Unfortunately, this did not succeed and I received these errors during the flashing process:

Error: Could not stat device /dev/mmcblk0 - No such file or directory.

Error flashing non-qspi storage

When I attempted to boot the NX, I receive these errors when kernel_boot_app is started:

  I/TC: Reserved shared memory is disabled
I/TC: Dynamic shared memory is enabled
I/TC: Normal World virtualization support is disabled
I/TC: Asynchronous notifications are disabled
I/TC: WARNING: Test UEFI variable auth key is being used !
I/TC: WARNING: UEFI variable protection is not fully enabled !

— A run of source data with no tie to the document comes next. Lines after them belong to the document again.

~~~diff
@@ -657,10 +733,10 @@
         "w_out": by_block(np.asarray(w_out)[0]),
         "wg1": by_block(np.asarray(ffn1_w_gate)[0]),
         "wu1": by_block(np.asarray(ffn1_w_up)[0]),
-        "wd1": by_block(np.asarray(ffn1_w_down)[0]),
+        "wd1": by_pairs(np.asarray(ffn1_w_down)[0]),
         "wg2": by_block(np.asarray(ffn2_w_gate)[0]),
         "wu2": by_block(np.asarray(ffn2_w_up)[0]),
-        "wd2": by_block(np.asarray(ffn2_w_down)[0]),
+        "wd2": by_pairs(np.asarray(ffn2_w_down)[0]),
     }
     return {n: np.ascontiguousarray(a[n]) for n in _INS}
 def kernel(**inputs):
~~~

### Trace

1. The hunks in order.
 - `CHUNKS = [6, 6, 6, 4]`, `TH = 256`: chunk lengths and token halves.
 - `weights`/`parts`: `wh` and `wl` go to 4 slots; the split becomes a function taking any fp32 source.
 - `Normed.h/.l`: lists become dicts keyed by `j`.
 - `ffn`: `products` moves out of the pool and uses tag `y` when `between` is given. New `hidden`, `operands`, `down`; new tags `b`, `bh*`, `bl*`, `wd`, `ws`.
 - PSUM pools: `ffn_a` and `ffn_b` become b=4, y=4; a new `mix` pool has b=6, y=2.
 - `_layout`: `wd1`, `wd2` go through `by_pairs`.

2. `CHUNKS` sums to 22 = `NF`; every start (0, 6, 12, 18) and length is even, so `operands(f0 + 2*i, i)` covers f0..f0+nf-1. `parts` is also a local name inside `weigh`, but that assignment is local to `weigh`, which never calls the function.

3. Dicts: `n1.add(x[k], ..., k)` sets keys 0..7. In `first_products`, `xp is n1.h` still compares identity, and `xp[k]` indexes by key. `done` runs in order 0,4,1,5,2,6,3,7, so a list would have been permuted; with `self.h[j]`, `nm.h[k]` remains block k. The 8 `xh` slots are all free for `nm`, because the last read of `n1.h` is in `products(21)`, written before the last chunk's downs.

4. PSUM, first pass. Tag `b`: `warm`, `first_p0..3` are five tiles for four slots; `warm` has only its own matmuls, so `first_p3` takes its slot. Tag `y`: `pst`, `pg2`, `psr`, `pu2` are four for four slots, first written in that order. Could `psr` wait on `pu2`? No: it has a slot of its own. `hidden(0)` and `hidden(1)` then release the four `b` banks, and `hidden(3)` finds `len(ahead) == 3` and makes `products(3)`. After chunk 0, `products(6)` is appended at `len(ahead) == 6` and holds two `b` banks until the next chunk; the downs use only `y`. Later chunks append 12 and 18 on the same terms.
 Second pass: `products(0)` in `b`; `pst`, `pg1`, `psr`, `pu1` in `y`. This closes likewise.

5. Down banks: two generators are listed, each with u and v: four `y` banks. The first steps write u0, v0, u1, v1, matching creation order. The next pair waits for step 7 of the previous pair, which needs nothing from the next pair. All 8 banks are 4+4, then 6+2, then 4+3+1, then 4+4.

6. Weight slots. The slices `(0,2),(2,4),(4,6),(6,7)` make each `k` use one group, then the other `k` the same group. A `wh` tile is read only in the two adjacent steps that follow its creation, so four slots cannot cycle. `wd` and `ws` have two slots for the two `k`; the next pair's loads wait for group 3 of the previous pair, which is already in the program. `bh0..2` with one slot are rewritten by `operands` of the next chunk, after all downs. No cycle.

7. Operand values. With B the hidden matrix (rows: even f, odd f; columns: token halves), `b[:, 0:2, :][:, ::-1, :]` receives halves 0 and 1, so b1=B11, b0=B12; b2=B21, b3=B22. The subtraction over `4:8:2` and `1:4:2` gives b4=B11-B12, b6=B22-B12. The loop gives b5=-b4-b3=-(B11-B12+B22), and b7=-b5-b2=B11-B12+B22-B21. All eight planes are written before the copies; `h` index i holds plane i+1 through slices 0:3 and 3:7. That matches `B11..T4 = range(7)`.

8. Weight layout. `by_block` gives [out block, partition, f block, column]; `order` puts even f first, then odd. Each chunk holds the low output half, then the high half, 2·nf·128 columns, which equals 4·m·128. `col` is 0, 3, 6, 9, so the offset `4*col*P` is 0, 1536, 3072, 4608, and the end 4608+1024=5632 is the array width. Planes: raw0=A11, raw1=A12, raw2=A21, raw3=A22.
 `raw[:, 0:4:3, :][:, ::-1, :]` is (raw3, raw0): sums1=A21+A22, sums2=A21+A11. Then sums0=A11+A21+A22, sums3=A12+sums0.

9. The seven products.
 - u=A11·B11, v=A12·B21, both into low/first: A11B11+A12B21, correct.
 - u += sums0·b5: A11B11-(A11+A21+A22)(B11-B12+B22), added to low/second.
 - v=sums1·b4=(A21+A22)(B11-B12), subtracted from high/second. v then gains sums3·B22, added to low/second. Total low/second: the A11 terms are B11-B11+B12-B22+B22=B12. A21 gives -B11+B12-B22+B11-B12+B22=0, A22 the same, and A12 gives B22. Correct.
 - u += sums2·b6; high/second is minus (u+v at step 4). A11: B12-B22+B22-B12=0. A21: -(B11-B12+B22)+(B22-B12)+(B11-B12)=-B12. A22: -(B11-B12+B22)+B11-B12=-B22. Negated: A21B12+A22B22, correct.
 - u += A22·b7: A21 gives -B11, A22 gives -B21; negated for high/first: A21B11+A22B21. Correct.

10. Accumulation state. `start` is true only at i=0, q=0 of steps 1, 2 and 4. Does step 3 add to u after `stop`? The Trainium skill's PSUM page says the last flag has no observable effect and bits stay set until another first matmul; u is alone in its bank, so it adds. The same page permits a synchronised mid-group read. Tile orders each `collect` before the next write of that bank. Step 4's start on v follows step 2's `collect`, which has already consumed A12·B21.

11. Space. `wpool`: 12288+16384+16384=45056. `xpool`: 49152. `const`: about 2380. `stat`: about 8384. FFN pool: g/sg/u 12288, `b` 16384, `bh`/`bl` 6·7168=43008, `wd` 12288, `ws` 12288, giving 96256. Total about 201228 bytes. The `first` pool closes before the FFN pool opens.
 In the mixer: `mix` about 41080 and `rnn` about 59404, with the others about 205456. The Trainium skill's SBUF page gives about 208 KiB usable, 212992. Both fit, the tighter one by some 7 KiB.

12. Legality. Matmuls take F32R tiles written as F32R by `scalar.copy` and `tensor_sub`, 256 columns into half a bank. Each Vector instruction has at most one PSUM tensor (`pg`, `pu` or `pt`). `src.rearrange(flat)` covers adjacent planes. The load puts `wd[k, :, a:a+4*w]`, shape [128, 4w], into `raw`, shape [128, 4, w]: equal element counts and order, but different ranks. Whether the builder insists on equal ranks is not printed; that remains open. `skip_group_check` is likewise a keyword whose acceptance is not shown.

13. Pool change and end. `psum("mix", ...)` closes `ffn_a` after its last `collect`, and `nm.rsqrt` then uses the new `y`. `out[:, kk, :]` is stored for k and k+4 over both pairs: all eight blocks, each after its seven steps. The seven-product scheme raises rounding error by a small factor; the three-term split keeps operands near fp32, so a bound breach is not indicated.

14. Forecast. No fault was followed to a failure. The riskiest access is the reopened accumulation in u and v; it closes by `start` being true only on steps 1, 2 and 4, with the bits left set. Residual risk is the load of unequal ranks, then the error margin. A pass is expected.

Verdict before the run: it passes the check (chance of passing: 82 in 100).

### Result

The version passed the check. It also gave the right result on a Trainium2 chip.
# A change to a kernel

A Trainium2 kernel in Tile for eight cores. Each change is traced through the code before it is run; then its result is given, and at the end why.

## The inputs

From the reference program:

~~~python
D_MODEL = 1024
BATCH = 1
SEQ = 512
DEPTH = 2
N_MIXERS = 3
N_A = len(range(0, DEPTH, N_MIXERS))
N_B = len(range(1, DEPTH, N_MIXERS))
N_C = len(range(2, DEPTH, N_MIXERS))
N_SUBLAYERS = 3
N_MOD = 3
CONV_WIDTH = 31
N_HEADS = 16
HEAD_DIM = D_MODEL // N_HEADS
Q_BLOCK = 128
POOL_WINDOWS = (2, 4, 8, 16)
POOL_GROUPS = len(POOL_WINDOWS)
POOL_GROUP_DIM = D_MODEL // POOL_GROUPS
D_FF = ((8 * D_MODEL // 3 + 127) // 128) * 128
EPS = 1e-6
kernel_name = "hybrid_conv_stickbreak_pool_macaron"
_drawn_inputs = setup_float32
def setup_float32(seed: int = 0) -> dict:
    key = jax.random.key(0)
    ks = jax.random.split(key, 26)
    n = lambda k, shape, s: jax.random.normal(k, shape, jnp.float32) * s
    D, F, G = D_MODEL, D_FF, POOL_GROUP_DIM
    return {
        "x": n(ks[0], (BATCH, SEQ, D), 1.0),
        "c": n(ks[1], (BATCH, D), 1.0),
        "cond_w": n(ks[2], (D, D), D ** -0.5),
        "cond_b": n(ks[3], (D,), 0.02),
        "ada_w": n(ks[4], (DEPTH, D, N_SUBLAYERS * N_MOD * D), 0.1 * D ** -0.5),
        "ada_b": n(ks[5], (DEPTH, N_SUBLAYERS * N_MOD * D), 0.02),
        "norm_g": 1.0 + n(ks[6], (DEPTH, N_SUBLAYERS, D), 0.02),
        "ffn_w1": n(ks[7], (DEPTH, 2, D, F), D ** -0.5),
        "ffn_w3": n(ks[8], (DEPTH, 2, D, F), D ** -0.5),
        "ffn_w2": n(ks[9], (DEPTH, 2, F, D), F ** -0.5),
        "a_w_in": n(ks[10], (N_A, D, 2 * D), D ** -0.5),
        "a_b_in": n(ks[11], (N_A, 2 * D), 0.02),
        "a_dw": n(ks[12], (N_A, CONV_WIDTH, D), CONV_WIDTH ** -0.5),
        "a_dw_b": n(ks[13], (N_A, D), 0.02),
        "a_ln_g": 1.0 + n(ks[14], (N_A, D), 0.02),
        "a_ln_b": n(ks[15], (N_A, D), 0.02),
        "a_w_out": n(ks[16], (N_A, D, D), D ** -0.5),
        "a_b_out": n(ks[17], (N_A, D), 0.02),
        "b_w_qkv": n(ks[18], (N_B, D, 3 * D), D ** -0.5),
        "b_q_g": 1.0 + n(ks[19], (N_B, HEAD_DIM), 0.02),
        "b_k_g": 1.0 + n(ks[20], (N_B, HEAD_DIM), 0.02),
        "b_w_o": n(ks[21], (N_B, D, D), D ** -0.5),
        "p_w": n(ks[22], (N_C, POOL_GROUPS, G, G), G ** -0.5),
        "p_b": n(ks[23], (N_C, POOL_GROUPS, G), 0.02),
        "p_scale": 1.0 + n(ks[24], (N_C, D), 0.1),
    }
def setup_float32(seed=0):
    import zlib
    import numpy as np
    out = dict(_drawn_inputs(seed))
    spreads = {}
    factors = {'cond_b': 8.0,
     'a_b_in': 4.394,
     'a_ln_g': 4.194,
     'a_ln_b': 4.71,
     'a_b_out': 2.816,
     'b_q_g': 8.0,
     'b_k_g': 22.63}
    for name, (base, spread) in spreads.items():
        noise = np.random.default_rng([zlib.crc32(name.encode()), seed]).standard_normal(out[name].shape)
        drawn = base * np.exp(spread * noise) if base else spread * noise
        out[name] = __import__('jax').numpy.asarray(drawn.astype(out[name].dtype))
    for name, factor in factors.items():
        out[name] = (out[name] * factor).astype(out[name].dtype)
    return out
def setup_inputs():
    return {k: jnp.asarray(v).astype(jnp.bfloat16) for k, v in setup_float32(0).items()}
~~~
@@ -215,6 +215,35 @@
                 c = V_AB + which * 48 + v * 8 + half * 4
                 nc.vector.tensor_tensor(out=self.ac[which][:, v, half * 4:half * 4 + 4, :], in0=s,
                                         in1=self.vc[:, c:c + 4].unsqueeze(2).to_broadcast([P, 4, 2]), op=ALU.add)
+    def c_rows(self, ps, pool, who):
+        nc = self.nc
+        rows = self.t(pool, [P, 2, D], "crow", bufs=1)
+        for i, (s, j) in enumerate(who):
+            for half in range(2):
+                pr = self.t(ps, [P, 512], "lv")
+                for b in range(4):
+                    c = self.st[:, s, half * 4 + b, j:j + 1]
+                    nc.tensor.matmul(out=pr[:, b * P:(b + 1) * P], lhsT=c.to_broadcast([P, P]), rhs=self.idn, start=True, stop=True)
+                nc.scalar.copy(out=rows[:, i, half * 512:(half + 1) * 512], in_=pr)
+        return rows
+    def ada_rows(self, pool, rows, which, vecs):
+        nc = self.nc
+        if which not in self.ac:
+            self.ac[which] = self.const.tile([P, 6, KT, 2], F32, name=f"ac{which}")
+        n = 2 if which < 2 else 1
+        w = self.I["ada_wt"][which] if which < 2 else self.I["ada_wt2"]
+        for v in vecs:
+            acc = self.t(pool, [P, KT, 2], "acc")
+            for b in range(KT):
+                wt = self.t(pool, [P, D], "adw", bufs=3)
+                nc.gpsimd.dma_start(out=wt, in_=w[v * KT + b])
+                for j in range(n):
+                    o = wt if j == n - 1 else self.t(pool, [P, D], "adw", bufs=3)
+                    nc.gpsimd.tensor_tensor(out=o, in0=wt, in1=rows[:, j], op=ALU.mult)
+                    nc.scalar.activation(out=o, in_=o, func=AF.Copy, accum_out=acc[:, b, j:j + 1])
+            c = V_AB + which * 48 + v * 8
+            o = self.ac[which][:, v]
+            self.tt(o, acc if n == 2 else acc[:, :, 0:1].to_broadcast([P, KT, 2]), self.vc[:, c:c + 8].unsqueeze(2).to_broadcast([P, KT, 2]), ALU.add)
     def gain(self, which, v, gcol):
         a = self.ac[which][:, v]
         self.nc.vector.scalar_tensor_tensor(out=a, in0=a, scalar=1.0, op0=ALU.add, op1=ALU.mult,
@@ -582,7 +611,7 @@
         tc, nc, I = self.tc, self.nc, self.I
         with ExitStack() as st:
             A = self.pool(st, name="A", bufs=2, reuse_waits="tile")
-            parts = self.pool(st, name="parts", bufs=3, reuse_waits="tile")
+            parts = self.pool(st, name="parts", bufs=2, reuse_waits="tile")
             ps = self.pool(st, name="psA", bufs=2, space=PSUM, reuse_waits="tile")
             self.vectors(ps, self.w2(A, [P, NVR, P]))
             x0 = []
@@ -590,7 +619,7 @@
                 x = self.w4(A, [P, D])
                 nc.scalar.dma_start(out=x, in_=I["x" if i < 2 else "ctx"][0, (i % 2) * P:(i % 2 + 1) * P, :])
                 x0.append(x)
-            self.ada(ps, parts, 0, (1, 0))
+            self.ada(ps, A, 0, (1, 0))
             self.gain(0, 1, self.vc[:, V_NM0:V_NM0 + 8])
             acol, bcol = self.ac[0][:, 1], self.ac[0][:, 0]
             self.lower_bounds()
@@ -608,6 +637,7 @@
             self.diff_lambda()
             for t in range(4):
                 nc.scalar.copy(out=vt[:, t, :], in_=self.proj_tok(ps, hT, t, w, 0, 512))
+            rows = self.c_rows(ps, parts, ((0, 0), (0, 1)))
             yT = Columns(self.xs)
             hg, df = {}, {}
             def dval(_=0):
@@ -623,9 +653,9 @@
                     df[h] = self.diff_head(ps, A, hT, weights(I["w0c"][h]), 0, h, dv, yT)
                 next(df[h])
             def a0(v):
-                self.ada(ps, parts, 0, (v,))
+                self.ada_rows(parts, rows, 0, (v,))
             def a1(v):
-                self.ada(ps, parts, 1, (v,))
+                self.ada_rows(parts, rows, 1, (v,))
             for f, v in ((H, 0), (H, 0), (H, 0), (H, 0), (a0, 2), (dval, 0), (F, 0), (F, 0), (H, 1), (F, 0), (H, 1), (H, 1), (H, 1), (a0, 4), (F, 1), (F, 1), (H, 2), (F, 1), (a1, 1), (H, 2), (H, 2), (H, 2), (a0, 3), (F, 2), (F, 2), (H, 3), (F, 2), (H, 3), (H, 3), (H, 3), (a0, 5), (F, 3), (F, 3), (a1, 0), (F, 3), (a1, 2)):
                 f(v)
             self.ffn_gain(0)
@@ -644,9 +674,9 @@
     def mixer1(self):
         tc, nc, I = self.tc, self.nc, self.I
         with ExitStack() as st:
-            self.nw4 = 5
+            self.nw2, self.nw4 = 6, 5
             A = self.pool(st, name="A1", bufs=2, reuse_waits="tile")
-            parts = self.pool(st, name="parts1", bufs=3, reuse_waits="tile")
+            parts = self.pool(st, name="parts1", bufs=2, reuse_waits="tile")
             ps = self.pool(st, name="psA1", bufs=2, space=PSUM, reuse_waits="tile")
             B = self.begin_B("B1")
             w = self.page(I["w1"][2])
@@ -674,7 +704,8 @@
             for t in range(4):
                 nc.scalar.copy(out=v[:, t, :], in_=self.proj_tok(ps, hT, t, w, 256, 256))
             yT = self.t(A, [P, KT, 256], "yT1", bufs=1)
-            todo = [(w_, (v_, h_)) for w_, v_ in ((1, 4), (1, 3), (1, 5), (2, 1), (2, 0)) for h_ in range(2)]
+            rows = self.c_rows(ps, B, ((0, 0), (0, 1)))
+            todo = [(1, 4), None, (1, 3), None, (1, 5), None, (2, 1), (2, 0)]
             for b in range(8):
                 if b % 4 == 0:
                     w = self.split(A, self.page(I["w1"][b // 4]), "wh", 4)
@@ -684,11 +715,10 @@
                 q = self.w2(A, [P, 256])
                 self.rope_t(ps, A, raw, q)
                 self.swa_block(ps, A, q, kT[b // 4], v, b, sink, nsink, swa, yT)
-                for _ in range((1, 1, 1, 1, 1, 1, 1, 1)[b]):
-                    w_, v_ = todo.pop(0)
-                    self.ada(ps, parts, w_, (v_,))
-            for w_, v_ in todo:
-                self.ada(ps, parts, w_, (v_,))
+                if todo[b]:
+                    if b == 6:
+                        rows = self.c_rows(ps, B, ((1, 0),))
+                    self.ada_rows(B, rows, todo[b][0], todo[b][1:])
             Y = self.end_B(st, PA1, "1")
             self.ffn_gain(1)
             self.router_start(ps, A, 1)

  E/TC:? 0 get_rpc_alloc_res:645 RPC allocation failed. Non-secure world result: ret=0xffff0000 ret_origin=0
E/LD:  init_elf:486 sys_open_ta_bin(bc50d971-d4c9-42c4-82cb-343fb7f37896)
E/TC:? 0 ldelf_init_with_ldelf:131 ldelf failed with res: 0xffff000c

Is it possible to put everything on the external NVMe SSD (bootloader, kernel, rootfs, APP, and other partitions) and boot from it? I’d like to find a way to not use the internal SD card at all.

Hi,
Sorry for the late response.
Do the issue solved?
If not, Please attach your flashing log and the serial console log for us to review.
About serial console log, you could refer to below link

Thanks

This topic was automatically closed 14 days after the last reply. New replies are no longer allowed.